2018-12-05T22:11:07.012900Z

Using either jackdaw.client or jackdaw.streams, publish to a topic and then read from the same topic.

2018-12-05T22:12:41.014Z

RE: Debezium: There are different kinds of Avro serdes. Does Debezium put its schema in the Schema Registry?

2018-12-05T22:13:13.014600Z

If so, it’s probably using Confluent Avro which is what Jackdaw uses.

2018-12-05T22:13:50.015200Z

In any case, I would try the RT test to ensure the serde isn’t to blame.

dbernal 2018-12-05T22:13:50.015300Z

@creese It does publish to the Schema Registry

dbernal 2018-12-05T22:14:09.015500Z

ok, I'll go ahead and try that

jeremy 2018-12-05T23:10:31.016400Z

@creese Could you elaborate on the different kinds of Avro serdes? Off topic but Confluent Avro vs which have you found to be different?

arrdem 2018-12-05T23:21:21.017500Z

https://docs.confluent.io/current/avro.html

arrdem 2018-12-05T23:21:42.018100Z

I believe that Confluent’s Avro serializer attaches an extra schema ID tag to the head of every serialized record.

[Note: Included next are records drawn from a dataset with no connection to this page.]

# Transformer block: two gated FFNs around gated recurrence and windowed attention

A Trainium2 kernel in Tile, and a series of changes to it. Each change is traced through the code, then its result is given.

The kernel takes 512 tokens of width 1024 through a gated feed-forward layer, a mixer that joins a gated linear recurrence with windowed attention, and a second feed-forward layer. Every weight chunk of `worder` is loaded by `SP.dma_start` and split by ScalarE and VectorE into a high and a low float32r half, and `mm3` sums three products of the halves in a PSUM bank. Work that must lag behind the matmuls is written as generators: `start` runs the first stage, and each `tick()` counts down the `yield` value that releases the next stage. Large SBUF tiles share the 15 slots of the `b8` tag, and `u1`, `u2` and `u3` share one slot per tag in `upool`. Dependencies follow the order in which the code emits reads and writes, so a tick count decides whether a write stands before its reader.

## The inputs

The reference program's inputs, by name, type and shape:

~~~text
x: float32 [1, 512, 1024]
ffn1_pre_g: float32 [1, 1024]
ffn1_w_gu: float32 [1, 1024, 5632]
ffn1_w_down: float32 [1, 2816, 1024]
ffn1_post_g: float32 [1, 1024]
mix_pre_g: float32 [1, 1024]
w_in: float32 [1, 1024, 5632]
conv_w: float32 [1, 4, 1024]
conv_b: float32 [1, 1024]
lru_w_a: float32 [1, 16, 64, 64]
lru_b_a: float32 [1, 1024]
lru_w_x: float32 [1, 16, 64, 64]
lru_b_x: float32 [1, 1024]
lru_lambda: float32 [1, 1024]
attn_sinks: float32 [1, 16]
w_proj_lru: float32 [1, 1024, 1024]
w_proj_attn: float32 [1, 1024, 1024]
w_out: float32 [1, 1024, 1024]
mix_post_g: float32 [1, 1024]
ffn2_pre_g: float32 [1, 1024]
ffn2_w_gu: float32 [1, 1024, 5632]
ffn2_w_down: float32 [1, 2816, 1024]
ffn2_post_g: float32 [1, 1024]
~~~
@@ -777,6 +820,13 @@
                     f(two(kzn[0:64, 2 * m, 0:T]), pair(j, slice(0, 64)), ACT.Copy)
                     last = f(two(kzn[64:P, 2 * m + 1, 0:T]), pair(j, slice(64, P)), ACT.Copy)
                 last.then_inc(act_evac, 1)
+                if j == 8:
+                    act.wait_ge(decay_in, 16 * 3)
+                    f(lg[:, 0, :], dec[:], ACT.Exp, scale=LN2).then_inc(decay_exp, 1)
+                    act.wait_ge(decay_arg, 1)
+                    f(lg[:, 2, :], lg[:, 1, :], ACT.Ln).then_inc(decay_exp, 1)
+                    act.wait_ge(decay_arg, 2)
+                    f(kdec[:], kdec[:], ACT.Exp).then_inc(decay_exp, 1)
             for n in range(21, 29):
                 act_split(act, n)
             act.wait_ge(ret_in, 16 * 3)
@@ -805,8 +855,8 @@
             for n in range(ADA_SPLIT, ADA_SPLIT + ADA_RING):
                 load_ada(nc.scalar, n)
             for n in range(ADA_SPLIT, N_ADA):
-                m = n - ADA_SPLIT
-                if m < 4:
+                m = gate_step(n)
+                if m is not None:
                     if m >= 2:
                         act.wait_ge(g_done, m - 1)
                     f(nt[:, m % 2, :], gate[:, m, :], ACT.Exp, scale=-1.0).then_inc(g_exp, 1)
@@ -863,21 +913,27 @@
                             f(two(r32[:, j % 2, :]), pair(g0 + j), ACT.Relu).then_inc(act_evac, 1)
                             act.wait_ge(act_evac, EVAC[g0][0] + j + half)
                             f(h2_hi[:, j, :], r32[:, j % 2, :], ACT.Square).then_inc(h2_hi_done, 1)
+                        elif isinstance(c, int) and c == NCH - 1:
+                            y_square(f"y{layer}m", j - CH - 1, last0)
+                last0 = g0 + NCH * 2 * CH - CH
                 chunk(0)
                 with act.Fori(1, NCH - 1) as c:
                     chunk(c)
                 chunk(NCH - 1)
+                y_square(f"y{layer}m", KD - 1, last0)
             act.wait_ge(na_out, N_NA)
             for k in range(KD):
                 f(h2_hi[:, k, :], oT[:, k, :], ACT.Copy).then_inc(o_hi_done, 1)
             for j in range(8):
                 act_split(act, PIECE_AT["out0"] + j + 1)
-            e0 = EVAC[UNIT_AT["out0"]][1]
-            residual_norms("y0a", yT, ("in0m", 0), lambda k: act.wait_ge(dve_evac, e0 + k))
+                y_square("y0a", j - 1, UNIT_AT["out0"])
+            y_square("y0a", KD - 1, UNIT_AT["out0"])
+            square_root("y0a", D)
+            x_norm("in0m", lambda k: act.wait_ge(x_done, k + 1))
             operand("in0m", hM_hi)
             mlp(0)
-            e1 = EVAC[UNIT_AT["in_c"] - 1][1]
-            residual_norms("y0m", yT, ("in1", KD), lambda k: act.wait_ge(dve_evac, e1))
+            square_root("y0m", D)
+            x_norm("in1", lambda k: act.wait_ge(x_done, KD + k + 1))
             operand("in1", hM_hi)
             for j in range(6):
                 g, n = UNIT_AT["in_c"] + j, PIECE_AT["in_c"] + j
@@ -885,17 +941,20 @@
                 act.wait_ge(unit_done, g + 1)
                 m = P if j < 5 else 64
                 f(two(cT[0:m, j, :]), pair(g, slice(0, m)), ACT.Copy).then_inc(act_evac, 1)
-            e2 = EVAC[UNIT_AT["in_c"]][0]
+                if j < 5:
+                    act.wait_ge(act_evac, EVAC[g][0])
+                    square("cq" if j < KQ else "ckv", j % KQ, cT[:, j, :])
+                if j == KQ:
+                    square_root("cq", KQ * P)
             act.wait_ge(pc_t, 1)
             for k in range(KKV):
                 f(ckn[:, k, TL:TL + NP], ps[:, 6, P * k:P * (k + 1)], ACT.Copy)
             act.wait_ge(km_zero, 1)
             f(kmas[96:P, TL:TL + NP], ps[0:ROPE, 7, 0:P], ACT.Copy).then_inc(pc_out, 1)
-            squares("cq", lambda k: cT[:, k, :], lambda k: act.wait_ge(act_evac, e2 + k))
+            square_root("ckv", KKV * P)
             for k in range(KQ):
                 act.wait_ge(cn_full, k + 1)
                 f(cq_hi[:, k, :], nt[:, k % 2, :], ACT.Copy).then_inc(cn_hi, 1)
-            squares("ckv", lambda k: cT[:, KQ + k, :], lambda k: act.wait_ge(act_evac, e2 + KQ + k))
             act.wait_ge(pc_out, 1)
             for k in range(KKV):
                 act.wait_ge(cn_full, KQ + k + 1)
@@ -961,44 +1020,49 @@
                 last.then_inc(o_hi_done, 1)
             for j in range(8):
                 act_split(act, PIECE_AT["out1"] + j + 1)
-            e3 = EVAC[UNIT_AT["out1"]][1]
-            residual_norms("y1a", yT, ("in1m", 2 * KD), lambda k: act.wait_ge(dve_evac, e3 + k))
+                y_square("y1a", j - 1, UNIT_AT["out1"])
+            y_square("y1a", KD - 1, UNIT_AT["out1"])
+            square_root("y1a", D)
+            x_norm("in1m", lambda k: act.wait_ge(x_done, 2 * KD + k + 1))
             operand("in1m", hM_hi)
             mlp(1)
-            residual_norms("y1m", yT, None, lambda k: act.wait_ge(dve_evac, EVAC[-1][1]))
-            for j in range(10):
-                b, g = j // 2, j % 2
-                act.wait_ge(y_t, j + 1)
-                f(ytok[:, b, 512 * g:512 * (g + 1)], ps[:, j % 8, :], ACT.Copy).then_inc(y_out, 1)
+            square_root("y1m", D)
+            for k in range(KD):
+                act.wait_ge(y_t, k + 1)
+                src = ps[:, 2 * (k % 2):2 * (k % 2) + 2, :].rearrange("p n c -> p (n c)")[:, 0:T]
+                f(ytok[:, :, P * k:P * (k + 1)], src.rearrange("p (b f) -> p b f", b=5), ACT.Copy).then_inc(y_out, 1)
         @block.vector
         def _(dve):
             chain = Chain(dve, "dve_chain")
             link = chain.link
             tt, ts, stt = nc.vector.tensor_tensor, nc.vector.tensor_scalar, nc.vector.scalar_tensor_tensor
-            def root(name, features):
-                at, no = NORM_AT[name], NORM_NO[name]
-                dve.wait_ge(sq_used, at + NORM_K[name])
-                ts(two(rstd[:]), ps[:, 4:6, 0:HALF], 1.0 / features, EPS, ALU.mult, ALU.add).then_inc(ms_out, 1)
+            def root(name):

arrdem 2018-12-05T23:22:05.018600Z

This lets you dynamically discover the decoding schema required for any given record, so long as your schema registry remains intact.

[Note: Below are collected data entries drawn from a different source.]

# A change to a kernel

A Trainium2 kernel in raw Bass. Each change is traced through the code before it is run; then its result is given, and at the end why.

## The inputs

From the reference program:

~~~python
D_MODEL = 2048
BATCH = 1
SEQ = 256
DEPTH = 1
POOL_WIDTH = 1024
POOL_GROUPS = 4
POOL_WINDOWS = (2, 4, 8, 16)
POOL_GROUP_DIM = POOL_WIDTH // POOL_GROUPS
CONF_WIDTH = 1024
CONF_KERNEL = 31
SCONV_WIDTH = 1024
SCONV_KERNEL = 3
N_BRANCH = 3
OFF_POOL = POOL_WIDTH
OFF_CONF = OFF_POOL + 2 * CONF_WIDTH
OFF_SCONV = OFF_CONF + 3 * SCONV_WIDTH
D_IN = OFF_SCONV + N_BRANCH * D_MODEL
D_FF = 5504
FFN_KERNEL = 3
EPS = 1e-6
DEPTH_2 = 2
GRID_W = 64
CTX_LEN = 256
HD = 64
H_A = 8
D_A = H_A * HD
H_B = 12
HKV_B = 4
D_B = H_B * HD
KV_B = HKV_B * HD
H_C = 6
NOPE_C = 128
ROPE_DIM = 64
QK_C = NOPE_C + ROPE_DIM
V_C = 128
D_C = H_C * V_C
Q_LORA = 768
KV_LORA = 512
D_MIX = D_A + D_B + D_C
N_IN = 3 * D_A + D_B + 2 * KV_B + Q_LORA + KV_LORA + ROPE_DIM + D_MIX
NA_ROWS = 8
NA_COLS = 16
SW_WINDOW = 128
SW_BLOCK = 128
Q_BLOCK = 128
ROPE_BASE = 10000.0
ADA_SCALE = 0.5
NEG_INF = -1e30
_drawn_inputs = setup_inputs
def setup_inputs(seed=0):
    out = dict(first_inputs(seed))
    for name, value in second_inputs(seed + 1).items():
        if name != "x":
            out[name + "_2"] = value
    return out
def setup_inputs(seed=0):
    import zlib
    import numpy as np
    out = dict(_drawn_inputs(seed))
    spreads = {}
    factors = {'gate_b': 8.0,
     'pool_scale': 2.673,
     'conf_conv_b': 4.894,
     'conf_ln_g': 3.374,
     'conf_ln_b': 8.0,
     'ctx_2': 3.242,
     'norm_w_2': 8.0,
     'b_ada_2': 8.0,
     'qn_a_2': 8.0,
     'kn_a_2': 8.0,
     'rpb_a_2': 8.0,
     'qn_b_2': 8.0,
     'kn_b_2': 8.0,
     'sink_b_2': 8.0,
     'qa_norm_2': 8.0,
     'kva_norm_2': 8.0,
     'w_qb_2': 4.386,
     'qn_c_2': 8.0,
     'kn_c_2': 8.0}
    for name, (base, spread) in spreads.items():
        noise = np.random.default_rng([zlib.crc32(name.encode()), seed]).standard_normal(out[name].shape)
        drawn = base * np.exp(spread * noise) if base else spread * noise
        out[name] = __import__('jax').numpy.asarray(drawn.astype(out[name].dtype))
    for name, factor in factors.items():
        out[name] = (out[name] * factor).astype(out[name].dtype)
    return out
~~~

2018-12-05T23:23:45.019500Z

standard Avro which does not use the Schema Registry and does not encode an ID in the magic byte.

2018-12-05T23:24:17.020100Z

I don’t have any experience with that. I’ve only used Confluent Avro.

jeremy 2018-12-05T23:25:13.020500Z

I will need to do more research into that. I have been considering Avro for Kafka more lately.

arrdem 2018-12-05T23:26:41.021Z

It’s worked out pretty well for us - but it does mean that you have to be very careful to back up the schema registry’s Kafka topic.

arrdem 2018-12-05T23:27:25.021700Z

An alternative is managing your own Avro, or using something like CBOR which gives you really good binary coding without needing fixed schemas.

arrdem 2018-12-05T23:29:42.022500Z

Depending on how you use Kafka (short lived message bus or durable storage) nippy or something else would be pretty adequate

jeremy 2018-12-05T23:34:28.023100Z

Currently we are storing an immutable event stream into Kafka with Protobufs and lets just say it has been less than ideal so we have been considering a switch.

jeremy 2018-12-05T23:35:39.023800Z

There has been some debate on a schema centric format vs a self describing format.

jeremy 2018-12-05T23:40:45.025700Z

We use Java primarily but I have been writing tooling in Clojure. I was at the conj when @creese gave the talk on Kafka and Jackdaw. It’s been nice to work with so far. :thumbsup:

👍 2
arrdem 2018-12-05T23:48:24.026400Z

Yeah - that’s not really a debate I can shed light on 😕 it’s just a hard problem.

👍 1
arrdem 2018-12-05T23:55:06.027700Z

I guess my $0.02 at this point is that I’d probably choose a self-describing format like CBOR, just because I think trying to encode hard business constraints in your serialization layer is mostly premature

arrdem 2018-12-05T23:55:48.028100Z

But my only real experience here has been the same as Charles - using Confluent Avro.